The market is flooded with a number of enterprise social solutions, and most of them do a great job at one thing: creating a place where employees and customers can interact and share information. The problem is that's ALL they do.
These tools isolate social conversations from the rest of the business in their own silos. To make social products operate with the rest of your business, it requires the creation of custom integrations that have to be supported forever, which means considerable money and time investments.
Needless to say, a better option is a Web content management system (CMS) that fully integrates social tools and functionality with the rest of the offering. Social CMS makes good business sense for a number of reasons.
To start, your website is already the hub of your business. Integrating social conversations with your most important business assets built on a Web-based CMS provides opportunities for better communication, collaboration and engagement. Sharing content becomes a whole lot easier.

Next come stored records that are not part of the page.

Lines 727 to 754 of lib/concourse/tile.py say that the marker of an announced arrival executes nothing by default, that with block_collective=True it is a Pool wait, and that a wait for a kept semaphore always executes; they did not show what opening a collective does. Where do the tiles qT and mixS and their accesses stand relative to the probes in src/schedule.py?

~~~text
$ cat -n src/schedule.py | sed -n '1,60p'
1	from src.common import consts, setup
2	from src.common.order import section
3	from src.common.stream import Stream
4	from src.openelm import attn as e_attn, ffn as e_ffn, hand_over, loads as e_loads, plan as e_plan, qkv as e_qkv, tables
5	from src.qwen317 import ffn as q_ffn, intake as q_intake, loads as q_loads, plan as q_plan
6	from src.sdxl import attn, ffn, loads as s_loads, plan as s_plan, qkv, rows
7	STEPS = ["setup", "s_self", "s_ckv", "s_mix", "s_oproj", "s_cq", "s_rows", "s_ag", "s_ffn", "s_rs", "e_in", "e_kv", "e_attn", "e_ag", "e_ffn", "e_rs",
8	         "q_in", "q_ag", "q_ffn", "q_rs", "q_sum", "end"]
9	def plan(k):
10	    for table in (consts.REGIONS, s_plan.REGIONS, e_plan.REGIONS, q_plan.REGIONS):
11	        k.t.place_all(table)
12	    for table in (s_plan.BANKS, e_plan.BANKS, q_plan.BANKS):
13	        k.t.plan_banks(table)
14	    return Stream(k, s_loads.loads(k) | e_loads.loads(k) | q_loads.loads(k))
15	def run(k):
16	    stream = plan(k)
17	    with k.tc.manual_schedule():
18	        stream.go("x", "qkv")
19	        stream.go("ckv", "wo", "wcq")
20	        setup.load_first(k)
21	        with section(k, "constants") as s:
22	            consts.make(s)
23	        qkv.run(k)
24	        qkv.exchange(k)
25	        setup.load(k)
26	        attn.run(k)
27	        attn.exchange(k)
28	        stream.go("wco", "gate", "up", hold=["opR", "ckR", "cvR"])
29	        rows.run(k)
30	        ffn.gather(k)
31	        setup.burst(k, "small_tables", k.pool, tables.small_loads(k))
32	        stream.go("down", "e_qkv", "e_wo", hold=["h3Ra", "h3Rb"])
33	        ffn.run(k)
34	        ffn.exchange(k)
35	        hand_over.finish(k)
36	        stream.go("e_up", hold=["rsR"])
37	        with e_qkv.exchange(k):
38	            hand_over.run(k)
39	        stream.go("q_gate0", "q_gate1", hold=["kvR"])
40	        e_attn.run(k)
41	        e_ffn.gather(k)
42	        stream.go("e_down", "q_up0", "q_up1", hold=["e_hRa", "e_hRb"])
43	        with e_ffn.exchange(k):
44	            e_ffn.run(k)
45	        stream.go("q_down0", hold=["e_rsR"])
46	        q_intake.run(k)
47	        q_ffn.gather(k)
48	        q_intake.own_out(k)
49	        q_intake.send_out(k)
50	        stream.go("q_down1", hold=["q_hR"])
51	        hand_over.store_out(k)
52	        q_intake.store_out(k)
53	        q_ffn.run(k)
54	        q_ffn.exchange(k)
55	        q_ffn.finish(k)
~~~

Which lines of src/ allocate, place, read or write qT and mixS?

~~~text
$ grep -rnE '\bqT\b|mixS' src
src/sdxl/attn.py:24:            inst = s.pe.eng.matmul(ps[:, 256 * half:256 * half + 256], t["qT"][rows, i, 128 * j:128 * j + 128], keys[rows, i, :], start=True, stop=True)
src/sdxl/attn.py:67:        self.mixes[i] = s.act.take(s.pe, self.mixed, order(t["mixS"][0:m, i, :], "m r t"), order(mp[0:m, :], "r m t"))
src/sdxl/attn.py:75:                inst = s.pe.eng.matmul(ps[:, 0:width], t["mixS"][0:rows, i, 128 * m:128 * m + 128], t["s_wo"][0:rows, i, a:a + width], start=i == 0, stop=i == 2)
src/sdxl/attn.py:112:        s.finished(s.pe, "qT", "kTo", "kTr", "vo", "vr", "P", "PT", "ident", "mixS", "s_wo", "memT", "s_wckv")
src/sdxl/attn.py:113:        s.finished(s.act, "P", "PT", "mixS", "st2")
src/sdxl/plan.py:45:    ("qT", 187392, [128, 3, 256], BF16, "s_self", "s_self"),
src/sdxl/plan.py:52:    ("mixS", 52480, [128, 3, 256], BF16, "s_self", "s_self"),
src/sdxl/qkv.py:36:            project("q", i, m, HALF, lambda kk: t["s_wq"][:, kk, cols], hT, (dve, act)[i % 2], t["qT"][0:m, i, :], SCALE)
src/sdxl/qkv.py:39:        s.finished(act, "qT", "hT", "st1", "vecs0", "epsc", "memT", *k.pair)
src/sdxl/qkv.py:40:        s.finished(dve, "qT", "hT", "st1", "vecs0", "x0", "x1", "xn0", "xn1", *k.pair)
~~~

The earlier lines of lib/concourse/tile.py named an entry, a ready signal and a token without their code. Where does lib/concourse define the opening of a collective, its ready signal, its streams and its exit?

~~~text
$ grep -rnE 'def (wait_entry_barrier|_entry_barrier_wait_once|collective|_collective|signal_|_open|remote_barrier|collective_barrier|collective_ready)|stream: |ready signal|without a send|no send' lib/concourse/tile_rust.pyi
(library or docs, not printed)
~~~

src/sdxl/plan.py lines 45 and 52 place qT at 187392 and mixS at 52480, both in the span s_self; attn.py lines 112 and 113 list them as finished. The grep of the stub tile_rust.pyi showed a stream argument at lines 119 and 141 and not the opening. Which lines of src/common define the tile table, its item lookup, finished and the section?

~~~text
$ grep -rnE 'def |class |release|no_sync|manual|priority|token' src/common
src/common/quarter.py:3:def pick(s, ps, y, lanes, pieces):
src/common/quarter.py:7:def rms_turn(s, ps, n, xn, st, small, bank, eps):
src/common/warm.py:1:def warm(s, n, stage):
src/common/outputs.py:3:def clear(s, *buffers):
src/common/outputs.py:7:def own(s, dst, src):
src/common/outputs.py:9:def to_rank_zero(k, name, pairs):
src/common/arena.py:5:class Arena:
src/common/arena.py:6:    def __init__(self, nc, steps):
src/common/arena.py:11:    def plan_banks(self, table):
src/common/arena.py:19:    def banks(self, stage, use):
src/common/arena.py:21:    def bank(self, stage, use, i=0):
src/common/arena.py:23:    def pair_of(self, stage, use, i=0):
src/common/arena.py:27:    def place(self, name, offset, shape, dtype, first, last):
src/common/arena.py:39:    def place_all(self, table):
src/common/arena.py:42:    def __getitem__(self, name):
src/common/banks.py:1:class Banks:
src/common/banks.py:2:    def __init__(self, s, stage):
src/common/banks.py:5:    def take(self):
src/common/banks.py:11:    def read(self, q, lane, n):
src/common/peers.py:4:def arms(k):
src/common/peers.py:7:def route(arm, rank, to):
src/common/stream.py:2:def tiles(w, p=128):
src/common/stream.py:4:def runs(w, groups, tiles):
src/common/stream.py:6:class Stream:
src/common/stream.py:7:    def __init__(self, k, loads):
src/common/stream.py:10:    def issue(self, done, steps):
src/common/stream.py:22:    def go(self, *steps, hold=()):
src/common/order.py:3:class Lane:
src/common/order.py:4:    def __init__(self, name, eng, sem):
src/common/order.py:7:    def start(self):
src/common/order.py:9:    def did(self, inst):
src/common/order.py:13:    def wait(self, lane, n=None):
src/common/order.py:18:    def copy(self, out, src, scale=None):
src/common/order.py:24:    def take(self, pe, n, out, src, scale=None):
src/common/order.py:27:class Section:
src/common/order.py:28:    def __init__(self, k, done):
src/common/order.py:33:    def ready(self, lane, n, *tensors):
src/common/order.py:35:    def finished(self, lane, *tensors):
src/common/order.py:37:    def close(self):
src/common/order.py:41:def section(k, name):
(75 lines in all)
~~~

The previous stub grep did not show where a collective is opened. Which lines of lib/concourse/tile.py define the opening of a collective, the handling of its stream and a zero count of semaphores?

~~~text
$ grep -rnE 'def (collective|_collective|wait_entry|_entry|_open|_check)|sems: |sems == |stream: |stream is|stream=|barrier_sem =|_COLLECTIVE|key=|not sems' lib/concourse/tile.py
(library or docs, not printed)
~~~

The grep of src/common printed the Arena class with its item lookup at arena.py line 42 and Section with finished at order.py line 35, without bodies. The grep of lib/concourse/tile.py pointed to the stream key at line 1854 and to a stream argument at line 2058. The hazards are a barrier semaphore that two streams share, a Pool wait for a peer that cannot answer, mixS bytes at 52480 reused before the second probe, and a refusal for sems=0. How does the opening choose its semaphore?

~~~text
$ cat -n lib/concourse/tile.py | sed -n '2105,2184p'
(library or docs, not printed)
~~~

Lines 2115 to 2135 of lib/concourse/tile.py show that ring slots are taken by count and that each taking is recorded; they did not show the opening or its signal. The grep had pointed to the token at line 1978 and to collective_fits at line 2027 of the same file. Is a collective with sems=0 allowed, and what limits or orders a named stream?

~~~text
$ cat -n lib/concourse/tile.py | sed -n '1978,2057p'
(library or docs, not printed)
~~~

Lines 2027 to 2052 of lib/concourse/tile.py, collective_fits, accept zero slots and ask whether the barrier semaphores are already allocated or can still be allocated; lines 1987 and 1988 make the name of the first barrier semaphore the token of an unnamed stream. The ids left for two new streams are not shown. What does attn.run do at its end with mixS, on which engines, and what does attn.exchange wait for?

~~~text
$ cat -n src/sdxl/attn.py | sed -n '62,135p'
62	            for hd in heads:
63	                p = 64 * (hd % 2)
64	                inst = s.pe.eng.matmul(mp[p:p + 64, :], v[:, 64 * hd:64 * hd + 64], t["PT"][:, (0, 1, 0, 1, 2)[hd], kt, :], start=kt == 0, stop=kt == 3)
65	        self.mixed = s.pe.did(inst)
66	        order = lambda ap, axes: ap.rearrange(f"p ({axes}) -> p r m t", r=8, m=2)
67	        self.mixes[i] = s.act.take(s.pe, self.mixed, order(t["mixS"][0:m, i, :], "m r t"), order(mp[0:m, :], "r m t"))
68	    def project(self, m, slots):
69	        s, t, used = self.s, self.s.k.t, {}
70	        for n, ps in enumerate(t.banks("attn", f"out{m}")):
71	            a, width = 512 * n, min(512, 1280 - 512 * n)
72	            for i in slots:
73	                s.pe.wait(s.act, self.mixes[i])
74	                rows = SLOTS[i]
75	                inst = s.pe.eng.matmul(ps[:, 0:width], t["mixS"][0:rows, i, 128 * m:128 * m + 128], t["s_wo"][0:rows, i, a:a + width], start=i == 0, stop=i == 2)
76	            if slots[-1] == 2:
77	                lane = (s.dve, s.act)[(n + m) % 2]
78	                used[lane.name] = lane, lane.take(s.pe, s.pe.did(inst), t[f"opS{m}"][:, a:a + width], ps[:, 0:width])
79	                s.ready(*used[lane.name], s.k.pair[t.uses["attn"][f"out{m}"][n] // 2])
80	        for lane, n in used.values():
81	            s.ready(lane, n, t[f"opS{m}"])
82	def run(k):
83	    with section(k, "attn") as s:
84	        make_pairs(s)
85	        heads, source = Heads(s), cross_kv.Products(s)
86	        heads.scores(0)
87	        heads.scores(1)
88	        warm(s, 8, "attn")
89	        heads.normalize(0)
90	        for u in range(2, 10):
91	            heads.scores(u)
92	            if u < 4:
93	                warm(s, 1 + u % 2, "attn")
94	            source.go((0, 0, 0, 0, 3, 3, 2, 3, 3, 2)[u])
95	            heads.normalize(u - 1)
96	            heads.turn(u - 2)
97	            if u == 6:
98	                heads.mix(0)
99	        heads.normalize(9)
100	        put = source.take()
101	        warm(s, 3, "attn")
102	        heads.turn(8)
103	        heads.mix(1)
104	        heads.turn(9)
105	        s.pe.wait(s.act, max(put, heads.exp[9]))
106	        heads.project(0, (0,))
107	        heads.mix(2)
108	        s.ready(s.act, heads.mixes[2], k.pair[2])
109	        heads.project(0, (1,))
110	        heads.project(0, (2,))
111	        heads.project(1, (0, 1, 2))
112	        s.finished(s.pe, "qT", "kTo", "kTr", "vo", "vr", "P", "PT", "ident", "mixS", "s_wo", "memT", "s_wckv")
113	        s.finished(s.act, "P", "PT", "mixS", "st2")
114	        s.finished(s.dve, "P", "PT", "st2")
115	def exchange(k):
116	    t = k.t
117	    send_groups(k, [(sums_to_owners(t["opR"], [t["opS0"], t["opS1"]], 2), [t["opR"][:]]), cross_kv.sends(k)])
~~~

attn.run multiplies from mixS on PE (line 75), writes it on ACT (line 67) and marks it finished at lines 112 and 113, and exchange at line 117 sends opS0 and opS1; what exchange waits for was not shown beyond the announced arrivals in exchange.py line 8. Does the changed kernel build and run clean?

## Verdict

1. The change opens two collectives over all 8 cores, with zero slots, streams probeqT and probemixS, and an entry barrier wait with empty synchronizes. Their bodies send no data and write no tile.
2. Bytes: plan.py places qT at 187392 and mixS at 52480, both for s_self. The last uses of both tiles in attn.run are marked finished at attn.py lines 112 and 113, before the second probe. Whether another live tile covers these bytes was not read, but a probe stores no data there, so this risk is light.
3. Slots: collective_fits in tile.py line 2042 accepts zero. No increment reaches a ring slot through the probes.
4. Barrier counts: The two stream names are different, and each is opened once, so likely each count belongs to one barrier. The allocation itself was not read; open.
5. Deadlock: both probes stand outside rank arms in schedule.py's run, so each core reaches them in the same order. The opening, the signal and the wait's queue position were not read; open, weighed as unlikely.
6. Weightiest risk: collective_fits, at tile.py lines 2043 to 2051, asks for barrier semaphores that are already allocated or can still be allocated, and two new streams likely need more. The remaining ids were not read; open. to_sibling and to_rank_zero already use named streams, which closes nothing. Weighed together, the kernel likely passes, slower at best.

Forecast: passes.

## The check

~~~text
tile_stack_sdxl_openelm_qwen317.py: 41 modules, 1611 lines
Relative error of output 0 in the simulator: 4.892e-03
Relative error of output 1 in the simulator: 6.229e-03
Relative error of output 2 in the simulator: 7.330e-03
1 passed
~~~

After all, social conversations are essentially just another form of content that include shared documents, images and videos, and managing content is what a CMS does best. If you take this approach, social content can be woven into the fabric of your site seamlessly and to the maximum benefit of your customers.
Most importantly, no expensive customizations are needed, so your social site can be up-and-running in days, not months, and it can be tailored with off-the-shelf modules and designs, cutting even more of the time and cost associated with implementation. Plus, essential features like robust permissions models are built-in, making the social CMS solution scalable for a wide range of user roles.
One of the more socially active CMS platforms available actually comes from Drupal, which has options that allow users to create social networking and/or social media sites. There's also Pligg, a free CMS that provides a social networking software that encourages users to register to your website to submit content and connect with other users. And for WordPress users, they can check out BuddyPress, an installation that turns a WordPress site into a social network with profiles, messaging, friends, activity streams, forums and much more.
Finding a CMS that blends social features into its core offering is a great way to increase your company's productivity, improve communication and collaboration, engage your customers and share content, among other things. So don't build social silos that limit the depth and value of the conversations you can have, both within your company and with your customers; finding a CMS with social capabilities allows you to take advantage of that those interactions and conversations to better your business on the increasingly social Web.